## Work request
Scan the lines below; pull out those with "seats".

## Exercise inputs
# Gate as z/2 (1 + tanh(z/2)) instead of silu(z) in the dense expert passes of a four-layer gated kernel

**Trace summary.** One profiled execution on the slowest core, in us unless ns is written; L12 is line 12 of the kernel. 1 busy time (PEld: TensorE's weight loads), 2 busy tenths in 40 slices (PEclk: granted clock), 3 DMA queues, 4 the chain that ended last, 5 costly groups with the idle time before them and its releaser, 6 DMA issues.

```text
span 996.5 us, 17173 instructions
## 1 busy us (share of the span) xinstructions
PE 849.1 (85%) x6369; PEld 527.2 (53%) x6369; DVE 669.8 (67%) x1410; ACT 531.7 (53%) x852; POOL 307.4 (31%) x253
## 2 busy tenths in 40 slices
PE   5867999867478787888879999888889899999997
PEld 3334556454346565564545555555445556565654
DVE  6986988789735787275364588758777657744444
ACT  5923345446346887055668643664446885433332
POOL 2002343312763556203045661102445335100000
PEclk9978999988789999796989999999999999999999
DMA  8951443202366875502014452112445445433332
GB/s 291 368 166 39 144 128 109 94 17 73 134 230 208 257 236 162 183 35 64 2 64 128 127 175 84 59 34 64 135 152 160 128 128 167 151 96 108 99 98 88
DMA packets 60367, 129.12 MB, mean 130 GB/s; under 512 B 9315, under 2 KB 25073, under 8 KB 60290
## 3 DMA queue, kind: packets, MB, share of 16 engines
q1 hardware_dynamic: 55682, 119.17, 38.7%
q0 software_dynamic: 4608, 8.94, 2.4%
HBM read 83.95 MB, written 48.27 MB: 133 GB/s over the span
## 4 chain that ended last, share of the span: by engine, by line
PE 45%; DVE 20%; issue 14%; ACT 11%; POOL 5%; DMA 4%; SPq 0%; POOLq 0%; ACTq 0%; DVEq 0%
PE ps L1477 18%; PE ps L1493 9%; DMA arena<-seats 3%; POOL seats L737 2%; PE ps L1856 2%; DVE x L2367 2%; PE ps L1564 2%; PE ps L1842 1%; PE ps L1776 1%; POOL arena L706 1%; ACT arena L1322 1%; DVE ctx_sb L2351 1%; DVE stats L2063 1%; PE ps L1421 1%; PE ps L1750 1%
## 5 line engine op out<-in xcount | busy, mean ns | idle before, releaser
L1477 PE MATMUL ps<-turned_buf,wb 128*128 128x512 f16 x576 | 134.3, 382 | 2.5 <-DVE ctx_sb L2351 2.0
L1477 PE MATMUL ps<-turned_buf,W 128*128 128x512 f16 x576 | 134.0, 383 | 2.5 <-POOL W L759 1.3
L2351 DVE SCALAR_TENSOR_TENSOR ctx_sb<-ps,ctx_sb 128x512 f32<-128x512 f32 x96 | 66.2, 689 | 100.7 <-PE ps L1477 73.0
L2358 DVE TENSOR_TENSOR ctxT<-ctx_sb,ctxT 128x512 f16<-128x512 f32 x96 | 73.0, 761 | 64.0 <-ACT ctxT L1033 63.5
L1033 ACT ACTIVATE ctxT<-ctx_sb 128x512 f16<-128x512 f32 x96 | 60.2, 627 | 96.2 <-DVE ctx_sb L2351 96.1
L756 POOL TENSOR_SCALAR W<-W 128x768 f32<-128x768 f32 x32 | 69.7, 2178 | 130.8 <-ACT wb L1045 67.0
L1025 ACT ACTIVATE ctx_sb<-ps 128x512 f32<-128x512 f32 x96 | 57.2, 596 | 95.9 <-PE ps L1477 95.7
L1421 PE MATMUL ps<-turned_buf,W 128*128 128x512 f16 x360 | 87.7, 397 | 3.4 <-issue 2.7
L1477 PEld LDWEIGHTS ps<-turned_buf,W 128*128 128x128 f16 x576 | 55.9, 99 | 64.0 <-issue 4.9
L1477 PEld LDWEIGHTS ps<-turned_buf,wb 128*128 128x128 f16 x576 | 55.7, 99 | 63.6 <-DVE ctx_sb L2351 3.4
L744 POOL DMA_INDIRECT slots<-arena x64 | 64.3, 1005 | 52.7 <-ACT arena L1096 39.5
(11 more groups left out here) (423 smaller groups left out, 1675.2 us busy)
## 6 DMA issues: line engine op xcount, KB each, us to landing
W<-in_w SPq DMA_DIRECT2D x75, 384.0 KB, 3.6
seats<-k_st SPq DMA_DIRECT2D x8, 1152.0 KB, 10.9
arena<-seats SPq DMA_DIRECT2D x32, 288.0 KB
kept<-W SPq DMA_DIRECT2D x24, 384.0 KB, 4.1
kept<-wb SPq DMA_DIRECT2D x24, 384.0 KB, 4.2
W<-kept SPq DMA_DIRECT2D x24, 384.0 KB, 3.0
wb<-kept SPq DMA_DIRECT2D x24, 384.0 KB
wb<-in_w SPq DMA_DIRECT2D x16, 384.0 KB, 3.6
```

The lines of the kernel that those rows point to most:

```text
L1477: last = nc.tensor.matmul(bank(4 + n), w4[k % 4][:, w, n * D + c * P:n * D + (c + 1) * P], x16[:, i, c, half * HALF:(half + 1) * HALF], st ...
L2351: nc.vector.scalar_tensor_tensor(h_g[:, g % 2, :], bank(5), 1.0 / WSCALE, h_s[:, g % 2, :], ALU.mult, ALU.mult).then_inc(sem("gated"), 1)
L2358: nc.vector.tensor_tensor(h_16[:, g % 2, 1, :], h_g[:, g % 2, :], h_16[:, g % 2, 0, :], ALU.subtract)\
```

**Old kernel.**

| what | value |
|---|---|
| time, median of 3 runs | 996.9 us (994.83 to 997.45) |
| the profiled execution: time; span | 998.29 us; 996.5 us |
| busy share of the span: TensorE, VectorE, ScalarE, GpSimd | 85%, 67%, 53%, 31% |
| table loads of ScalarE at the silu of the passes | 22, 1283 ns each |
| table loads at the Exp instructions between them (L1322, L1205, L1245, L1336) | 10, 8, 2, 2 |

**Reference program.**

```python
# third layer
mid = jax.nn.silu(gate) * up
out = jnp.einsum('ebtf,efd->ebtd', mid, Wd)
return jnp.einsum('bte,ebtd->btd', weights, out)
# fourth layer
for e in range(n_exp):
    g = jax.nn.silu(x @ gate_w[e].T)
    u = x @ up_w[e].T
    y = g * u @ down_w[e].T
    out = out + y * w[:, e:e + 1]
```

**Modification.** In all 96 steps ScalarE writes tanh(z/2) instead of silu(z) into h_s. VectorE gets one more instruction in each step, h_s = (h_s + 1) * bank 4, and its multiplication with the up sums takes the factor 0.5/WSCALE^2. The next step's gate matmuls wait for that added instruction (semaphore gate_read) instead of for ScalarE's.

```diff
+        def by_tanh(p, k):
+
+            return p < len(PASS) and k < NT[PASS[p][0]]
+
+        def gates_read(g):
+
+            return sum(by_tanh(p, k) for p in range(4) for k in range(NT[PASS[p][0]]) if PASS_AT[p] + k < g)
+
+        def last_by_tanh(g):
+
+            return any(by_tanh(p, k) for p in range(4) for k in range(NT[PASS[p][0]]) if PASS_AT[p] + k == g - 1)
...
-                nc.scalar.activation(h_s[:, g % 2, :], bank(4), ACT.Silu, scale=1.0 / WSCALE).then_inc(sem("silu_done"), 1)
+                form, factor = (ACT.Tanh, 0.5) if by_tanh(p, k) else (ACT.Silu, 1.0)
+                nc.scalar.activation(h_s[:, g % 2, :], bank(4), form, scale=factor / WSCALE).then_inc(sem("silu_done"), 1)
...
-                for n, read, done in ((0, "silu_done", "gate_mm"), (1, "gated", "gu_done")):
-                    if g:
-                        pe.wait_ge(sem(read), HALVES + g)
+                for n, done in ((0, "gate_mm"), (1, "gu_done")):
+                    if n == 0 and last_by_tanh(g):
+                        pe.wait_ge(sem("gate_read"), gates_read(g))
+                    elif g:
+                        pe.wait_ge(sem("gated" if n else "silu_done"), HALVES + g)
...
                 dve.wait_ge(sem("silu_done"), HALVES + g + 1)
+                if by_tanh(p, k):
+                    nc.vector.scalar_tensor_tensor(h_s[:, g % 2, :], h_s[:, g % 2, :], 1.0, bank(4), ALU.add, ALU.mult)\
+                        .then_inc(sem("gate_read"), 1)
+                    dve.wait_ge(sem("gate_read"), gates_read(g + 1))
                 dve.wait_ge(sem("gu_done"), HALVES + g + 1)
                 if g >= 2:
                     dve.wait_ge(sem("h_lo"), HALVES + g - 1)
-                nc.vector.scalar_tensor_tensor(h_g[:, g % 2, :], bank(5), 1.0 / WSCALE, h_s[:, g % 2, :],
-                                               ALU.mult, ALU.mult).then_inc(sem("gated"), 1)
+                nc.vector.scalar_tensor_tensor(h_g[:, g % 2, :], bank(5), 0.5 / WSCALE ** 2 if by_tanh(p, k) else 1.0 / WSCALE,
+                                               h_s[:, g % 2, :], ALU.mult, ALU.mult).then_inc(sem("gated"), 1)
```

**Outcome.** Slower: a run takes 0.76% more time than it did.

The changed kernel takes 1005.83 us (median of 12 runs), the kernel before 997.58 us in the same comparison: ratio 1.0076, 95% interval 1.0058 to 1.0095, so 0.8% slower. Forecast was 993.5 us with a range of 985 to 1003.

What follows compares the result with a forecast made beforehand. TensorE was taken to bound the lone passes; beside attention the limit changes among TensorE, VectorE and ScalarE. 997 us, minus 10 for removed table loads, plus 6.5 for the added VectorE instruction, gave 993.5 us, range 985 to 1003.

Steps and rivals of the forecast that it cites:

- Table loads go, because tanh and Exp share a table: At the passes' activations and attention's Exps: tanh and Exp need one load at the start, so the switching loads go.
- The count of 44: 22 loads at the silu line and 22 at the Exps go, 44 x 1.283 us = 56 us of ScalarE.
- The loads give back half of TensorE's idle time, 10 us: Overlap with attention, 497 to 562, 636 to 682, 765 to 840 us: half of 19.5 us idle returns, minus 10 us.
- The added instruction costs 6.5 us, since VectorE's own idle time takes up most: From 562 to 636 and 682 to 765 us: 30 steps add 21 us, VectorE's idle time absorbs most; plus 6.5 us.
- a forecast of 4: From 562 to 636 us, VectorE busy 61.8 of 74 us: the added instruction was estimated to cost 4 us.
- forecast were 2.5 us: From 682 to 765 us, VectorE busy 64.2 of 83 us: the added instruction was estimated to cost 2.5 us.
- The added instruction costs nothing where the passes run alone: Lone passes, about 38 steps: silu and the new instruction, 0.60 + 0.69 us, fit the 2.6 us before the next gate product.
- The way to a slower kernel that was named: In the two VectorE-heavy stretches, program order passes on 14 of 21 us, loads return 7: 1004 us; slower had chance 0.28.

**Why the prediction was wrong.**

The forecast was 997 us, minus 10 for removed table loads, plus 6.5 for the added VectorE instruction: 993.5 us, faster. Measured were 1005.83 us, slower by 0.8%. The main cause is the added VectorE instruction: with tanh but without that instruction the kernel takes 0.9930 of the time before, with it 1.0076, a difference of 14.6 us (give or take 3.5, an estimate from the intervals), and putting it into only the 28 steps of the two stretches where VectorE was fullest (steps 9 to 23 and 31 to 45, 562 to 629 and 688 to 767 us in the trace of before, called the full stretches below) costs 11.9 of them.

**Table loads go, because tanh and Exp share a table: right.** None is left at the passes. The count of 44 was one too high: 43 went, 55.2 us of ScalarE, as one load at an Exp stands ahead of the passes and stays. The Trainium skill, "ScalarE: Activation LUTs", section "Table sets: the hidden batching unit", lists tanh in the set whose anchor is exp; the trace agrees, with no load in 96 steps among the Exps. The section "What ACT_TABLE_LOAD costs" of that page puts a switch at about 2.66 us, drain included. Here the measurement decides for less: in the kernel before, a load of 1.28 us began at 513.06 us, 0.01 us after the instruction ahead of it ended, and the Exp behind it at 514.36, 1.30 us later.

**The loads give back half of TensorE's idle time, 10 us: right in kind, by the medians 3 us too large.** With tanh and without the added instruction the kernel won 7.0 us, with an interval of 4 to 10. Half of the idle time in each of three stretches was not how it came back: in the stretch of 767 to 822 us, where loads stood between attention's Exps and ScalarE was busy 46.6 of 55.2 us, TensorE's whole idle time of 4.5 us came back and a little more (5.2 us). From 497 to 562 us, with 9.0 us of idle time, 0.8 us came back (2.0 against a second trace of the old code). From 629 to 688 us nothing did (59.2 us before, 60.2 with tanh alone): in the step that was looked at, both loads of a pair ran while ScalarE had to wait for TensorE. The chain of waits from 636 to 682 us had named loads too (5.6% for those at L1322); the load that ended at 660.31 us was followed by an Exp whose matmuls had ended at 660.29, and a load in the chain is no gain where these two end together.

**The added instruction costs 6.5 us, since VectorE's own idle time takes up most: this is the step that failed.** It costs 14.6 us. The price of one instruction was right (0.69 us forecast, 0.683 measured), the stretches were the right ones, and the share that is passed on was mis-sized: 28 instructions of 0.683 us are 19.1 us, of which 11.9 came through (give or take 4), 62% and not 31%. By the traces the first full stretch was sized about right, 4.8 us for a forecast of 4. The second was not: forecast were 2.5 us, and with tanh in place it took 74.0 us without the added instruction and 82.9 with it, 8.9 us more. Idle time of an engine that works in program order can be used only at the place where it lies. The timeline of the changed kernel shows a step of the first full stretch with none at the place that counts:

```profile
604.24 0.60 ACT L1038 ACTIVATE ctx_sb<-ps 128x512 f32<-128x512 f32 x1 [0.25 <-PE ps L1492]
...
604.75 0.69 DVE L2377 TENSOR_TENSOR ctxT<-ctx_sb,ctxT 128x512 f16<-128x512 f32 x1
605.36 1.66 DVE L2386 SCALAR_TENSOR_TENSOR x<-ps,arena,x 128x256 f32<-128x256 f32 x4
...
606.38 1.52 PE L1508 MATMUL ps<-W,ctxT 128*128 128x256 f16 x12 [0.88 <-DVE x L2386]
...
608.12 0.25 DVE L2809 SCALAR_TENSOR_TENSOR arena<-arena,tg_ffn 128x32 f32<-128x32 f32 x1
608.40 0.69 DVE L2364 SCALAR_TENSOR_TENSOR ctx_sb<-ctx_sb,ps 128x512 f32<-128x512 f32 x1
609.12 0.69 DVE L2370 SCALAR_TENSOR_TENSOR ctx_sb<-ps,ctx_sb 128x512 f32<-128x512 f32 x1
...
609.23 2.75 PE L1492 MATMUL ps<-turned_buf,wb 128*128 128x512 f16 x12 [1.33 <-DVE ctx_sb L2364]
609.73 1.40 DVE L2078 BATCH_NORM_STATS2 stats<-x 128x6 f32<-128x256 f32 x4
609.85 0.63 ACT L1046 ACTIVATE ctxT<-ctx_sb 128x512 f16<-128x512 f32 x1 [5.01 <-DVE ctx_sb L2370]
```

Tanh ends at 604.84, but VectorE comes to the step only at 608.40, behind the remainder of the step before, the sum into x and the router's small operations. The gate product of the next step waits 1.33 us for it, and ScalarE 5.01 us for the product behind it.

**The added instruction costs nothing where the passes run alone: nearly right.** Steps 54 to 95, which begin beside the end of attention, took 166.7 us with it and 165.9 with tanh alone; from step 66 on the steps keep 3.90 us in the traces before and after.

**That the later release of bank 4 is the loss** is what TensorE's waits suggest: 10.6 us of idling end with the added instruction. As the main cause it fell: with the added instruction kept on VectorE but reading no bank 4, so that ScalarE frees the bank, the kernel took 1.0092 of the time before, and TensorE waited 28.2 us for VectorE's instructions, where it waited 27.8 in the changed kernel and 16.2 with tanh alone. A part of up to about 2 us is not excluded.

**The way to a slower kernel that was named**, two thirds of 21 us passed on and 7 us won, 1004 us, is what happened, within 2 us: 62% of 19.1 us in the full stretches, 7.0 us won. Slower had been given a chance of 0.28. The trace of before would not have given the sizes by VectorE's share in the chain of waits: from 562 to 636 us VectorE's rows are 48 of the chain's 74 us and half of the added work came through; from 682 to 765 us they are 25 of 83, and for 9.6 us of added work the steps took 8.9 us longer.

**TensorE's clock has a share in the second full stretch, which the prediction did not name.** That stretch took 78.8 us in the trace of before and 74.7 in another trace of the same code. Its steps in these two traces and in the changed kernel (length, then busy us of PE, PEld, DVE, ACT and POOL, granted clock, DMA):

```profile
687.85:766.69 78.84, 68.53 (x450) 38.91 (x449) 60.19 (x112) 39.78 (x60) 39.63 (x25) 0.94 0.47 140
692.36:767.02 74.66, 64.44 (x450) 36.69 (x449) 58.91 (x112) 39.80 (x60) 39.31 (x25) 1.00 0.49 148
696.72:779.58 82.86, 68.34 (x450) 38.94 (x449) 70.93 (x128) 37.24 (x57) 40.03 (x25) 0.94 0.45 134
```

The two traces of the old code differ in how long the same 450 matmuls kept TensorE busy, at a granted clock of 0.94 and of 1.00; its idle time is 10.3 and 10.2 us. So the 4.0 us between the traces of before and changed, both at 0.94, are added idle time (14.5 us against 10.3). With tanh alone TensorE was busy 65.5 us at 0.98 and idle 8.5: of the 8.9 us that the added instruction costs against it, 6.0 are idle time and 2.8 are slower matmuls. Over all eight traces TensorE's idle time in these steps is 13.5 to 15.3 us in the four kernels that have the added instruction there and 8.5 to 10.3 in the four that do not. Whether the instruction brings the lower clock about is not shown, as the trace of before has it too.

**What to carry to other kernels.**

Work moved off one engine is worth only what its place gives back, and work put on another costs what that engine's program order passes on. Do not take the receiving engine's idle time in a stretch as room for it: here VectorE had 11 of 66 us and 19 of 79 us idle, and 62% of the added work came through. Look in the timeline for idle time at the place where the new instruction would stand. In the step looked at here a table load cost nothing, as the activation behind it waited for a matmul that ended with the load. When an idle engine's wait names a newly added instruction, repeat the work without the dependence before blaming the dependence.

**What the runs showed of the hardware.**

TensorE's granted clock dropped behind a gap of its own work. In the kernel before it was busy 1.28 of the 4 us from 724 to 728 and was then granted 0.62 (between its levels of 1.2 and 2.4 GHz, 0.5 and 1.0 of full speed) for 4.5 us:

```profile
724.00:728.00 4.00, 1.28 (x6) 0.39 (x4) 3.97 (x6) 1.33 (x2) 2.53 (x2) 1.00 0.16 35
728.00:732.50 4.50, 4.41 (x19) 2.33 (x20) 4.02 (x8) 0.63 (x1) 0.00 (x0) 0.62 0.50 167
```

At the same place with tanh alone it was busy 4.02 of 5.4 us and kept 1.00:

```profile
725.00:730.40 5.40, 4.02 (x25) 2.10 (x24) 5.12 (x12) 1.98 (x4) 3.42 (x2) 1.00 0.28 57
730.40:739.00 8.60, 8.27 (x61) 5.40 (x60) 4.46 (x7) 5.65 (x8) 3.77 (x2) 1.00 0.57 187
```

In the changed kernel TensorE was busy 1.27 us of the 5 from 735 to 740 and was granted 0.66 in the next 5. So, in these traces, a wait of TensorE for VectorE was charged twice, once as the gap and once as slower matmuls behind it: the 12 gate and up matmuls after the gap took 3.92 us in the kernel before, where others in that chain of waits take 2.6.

## Task result
PE ps L1477 18%; PE ps L1493 9%; DMA arena<-seats 3%; POOL seats L737 2%; PE ps L1856 2%; DVE x L2367 2%; PE ps L1564 2%; PE ps L1842 1%; PE ps L1776 1%; POOL arena L706 1%; ACT arena L1322 1%; DVE ctx_sb L2351 1%; DVE stats L2063 1%; PE ps L1421 1%; PE ps L1750 1%
seats<-k_st SPq DMA_DIRECT2D x8, 1152.0 KB, 10.9
arena<-seats SPq DMA_DIRECT2D x32, 288.0 KB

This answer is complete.